Dear @Helpme786,
Welcome to the forum and thanks for sharing your experiences. I understand you are quite stressed at the moment finding out about this when you were preparing for a surgery.
To answer some of the issues you raise:
The majority of people get Hep B when they are children and it has stayed with them for that entire time without any symptoms.
This may have been what happened to you, but you need to get some additional tests to understand if this is a recent infection or from long ago. These tests will also let you know if it’s likely it will go away on its own or it will be with you for years. This thread might be useful: EXPLAINER: Lab results and their interpretation
You can marry and have children without infecting your wife, as many users here have done. Your partner simply needs make sure that they are vaccinated before you decide to start having sex. If the mother is negative for hep B, then there is no risk of passing it on to the child during birth (though they should be given birth dose vaccination just to protect them in the community). These thread give a bit more information and may be useful to you: Having children and Hepatitis B; When/how to disclose hep b in a potential relationship?.

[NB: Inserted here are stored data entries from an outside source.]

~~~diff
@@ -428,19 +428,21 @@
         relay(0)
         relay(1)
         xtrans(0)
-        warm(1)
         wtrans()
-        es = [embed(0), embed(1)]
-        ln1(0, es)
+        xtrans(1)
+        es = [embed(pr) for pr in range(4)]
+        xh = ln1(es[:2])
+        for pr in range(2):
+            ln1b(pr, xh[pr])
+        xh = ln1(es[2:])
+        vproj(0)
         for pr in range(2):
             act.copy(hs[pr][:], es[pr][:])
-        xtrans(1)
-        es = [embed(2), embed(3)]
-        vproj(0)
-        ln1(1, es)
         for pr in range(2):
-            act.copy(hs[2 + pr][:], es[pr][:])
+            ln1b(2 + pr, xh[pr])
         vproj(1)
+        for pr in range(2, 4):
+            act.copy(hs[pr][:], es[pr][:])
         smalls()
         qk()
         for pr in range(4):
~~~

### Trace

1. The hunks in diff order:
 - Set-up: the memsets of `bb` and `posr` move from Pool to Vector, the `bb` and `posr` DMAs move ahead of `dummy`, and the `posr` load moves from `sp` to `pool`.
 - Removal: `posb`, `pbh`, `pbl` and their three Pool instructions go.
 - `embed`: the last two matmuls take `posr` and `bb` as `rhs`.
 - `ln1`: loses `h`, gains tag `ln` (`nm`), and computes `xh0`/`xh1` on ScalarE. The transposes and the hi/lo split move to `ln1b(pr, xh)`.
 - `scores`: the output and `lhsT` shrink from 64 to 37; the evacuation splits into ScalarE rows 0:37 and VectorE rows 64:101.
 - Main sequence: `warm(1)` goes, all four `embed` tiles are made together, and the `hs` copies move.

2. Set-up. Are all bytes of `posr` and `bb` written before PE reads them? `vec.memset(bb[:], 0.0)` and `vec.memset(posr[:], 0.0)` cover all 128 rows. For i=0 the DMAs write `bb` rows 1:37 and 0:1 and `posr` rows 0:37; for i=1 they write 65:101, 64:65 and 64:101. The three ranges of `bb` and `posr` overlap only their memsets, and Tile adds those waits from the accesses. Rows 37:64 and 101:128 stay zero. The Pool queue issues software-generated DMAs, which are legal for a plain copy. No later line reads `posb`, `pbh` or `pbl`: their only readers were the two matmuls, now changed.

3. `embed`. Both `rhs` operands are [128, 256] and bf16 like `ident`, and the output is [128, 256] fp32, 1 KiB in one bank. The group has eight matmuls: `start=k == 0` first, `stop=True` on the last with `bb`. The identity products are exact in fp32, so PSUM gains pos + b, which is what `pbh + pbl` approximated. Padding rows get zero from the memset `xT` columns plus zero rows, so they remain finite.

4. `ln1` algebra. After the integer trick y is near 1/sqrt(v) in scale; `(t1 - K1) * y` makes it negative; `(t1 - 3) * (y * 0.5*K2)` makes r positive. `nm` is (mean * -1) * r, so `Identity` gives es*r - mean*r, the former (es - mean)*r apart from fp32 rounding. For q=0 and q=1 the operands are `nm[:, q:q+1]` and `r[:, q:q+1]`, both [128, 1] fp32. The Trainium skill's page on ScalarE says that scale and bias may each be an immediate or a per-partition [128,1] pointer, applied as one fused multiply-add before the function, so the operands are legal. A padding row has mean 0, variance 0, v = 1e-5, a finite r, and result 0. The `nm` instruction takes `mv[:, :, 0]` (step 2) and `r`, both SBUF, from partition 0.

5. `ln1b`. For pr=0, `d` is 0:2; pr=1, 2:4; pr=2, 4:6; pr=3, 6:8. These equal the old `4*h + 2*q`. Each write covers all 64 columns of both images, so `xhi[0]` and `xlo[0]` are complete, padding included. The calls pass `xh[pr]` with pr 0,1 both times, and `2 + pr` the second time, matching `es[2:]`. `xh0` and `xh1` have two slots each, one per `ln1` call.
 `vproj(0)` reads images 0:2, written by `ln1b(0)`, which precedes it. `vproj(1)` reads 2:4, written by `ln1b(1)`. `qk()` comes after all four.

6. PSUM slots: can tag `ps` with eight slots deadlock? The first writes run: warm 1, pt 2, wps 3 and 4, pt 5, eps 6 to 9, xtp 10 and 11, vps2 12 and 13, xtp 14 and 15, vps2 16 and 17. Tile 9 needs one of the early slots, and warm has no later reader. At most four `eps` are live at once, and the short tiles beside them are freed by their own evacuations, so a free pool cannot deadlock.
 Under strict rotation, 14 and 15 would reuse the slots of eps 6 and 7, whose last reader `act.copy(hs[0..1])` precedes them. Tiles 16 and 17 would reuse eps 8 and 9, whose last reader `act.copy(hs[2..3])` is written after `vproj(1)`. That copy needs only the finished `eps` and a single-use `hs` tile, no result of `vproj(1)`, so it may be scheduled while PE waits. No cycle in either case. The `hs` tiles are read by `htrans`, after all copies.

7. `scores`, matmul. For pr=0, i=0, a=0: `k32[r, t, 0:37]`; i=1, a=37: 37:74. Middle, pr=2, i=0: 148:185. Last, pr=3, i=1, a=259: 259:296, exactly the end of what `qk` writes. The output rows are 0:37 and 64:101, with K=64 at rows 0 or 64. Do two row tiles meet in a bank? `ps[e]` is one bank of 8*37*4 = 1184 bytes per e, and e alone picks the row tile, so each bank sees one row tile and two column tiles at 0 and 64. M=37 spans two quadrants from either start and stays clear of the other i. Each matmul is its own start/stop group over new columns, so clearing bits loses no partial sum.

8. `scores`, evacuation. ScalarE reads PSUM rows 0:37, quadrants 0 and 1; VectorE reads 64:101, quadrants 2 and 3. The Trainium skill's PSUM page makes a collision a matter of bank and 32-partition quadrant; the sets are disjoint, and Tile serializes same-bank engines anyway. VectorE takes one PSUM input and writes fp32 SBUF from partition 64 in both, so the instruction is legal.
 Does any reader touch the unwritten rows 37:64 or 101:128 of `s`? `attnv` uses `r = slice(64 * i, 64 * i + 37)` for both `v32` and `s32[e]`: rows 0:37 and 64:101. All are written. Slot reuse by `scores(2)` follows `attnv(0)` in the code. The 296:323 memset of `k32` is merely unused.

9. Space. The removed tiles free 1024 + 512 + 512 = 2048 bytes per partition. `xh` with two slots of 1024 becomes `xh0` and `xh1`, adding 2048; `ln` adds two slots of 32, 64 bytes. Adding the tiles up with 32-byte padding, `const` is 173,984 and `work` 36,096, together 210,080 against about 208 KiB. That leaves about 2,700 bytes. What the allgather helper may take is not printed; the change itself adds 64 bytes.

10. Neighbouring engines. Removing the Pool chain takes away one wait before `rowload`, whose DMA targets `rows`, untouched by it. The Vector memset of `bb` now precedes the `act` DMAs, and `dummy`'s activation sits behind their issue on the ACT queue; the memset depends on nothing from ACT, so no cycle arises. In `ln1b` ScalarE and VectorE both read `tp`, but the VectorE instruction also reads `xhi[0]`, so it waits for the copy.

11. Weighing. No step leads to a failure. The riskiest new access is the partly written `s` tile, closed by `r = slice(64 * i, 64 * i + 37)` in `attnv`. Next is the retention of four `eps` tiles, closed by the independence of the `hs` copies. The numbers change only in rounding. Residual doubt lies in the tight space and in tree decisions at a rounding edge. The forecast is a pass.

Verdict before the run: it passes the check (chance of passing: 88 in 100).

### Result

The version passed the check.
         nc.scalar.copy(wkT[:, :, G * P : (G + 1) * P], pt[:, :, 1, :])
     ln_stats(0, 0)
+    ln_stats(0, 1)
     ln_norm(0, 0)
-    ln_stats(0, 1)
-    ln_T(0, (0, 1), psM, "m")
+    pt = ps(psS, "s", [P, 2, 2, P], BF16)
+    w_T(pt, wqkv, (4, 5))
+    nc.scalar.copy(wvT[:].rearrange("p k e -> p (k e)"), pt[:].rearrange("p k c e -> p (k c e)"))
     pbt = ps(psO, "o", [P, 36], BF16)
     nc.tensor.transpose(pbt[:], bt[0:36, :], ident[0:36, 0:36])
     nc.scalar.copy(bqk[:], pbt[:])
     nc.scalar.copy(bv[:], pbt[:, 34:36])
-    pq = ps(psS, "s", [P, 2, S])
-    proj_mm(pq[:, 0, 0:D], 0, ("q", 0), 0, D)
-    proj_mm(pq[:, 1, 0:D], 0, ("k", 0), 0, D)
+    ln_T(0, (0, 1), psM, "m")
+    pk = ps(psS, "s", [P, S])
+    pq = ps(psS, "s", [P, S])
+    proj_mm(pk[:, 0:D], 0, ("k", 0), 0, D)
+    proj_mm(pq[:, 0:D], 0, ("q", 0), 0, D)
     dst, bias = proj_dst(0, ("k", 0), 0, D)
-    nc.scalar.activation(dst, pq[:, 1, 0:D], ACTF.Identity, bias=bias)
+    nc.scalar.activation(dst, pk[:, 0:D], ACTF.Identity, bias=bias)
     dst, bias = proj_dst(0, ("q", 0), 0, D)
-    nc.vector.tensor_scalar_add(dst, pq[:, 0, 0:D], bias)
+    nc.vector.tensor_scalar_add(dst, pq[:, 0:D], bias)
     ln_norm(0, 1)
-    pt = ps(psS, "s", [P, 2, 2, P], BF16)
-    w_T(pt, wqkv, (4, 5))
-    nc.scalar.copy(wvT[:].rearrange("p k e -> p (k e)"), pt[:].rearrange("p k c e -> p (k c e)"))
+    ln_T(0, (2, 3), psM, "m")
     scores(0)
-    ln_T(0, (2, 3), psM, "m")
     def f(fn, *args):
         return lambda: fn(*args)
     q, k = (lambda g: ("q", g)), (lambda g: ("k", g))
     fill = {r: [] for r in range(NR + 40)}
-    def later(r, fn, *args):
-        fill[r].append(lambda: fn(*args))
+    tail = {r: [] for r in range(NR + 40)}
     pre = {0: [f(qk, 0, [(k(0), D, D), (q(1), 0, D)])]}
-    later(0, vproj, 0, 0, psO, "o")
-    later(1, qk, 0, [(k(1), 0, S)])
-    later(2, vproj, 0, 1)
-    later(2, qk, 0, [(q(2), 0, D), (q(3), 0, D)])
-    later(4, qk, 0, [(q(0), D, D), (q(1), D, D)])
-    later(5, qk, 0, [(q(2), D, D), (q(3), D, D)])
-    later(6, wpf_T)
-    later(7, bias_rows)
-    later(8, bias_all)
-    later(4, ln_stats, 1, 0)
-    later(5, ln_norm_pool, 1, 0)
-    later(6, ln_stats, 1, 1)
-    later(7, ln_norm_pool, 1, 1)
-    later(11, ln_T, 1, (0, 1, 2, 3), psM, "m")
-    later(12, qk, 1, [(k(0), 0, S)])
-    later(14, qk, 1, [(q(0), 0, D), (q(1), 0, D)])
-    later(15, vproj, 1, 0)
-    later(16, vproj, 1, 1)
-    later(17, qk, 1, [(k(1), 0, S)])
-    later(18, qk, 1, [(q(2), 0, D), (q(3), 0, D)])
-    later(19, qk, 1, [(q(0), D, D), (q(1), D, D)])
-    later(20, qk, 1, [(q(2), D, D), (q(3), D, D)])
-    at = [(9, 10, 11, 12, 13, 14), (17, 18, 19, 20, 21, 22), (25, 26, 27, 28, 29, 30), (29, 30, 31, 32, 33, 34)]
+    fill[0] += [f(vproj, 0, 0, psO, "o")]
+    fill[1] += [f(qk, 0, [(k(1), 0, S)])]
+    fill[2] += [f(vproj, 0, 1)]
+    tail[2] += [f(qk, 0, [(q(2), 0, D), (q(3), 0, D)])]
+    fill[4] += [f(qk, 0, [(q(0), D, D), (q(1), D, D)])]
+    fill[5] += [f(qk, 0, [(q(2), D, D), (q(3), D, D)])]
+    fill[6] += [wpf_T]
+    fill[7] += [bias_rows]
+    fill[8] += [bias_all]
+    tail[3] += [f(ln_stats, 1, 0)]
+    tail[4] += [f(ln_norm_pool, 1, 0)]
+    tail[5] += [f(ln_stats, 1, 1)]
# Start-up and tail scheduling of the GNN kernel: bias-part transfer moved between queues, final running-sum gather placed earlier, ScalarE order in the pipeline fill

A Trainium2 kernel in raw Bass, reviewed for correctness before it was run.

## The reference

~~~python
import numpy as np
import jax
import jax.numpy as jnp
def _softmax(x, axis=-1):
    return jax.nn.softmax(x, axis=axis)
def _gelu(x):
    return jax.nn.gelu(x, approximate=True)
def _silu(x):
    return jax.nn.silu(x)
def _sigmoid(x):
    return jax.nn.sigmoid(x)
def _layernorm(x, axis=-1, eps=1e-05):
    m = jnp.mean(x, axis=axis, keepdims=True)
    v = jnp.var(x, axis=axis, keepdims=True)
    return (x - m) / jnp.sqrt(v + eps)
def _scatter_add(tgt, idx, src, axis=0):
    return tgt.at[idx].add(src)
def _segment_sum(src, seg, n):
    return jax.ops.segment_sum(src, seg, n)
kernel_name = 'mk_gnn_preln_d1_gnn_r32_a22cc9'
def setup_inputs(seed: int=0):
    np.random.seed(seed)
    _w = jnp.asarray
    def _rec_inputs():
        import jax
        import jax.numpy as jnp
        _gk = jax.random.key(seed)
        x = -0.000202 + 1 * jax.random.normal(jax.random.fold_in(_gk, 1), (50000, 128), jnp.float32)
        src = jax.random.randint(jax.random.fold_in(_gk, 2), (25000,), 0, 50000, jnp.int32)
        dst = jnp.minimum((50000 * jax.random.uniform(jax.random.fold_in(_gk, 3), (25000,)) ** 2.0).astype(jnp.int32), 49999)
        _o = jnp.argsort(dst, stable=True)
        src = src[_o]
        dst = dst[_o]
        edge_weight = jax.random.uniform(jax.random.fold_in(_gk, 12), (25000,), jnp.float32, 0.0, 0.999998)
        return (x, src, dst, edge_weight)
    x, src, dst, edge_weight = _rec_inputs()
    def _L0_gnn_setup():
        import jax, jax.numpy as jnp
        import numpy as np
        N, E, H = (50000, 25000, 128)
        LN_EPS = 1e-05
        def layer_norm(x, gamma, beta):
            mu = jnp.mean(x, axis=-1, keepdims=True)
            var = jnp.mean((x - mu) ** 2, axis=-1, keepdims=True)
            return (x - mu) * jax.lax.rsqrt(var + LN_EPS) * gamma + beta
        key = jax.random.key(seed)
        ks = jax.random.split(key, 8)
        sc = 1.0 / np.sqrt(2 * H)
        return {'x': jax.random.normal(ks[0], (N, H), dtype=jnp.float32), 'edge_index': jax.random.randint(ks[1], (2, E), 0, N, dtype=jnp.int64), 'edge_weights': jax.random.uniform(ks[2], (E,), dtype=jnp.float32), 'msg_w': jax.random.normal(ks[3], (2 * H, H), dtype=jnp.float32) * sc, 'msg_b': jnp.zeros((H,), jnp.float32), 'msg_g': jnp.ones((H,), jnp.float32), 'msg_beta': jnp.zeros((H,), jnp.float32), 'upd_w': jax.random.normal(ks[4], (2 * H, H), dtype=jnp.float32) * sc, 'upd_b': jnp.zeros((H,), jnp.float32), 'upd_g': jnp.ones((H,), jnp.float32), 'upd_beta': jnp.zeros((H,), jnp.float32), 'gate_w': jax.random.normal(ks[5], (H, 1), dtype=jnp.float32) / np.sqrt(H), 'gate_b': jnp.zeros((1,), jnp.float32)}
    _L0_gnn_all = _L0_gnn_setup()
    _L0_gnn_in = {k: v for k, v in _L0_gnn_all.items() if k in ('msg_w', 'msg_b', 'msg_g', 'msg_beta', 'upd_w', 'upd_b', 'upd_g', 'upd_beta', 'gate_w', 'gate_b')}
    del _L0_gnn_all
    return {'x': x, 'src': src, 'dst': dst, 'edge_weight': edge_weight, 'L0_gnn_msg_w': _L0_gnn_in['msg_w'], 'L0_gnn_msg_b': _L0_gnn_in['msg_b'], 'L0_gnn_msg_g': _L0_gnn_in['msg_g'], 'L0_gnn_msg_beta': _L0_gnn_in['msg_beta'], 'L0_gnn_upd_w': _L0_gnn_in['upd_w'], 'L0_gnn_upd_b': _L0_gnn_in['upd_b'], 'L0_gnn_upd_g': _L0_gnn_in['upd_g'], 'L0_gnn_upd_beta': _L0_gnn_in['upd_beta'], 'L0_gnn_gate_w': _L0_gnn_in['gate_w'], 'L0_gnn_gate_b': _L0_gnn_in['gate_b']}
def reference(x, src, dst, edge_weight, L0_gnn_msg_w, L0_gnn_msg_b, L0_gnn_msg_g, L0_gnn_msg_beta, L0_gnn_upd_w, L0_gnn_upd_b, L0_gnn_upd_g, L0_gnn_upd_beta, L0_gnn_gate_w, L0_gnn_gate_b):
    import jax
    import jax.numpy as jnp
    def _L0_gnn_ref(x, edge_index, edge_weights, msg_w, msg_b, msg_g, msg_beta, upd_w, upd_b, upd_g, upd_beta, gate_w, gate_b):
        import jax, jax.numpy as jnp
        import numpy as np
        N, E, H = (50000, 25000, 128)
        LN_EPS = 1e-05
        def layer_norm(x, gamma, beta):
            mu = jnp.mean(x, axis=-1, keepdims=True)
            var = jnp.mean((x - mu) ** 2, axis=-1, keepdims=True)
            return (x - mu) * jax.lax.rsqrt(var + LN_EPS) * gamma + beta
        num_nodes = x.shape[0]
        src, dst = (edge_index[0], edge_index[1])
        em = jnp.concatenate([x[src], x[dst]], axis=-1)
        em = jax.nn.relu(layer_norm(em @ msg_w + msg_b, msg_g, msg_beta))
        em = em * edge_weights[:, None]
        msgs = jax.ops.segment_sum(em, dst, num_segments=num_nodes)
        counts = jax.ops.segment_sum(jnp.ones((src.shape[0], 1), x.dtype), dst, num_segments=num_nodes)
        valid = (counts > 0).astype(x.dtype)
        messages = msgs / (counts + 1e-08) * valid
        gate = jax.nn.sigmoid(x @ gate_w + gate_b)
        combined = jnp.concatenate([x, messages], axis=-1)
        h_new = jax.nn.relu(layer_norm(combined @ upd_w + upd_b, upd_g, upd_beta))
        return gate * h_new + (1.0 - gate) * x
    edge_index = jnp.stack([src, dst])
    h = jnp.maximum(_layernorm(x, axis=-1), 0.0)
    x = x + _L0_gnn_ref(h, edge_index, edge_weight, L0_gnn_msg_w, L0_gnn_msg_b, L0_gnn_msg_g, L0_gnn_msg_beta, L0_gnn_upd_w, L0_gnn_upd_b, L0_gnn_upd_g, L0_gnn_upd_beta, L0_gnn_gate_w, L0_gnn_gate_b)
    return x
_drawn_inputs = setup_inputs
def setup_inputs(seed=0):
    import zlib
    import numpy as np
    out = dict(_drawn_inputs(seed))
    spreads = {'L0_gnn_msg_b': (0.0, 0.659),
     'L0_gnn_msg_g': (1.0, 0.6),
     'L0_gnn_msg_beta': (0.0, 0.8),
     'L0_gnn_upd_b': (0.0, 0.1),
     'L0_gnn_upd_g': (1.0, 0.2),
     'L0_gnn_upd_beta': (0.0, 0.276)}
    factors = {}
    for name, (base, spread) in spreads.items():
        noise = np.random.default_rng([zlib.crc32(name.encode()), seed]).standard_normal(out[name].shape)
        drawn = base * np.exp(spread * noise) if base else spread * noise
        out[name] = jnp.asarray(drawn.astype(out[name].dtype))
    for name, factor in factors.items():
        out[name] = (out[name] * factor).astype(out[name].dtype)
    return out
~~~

Diet is pretty important and it is good that you are trying to eat healthily. Just be sure that fatty liver takes a long time to start to reverse (think about all the years that have led to the fatty liver, it’s very difficult to turn that around straight away). You sometimes need to be a bit patient and there’s not magic pill for it, just long and slow changes. This thread might also help answer some questions: Lifestyle changes, nutrition, and supplements for hep b; Fatty liver medication.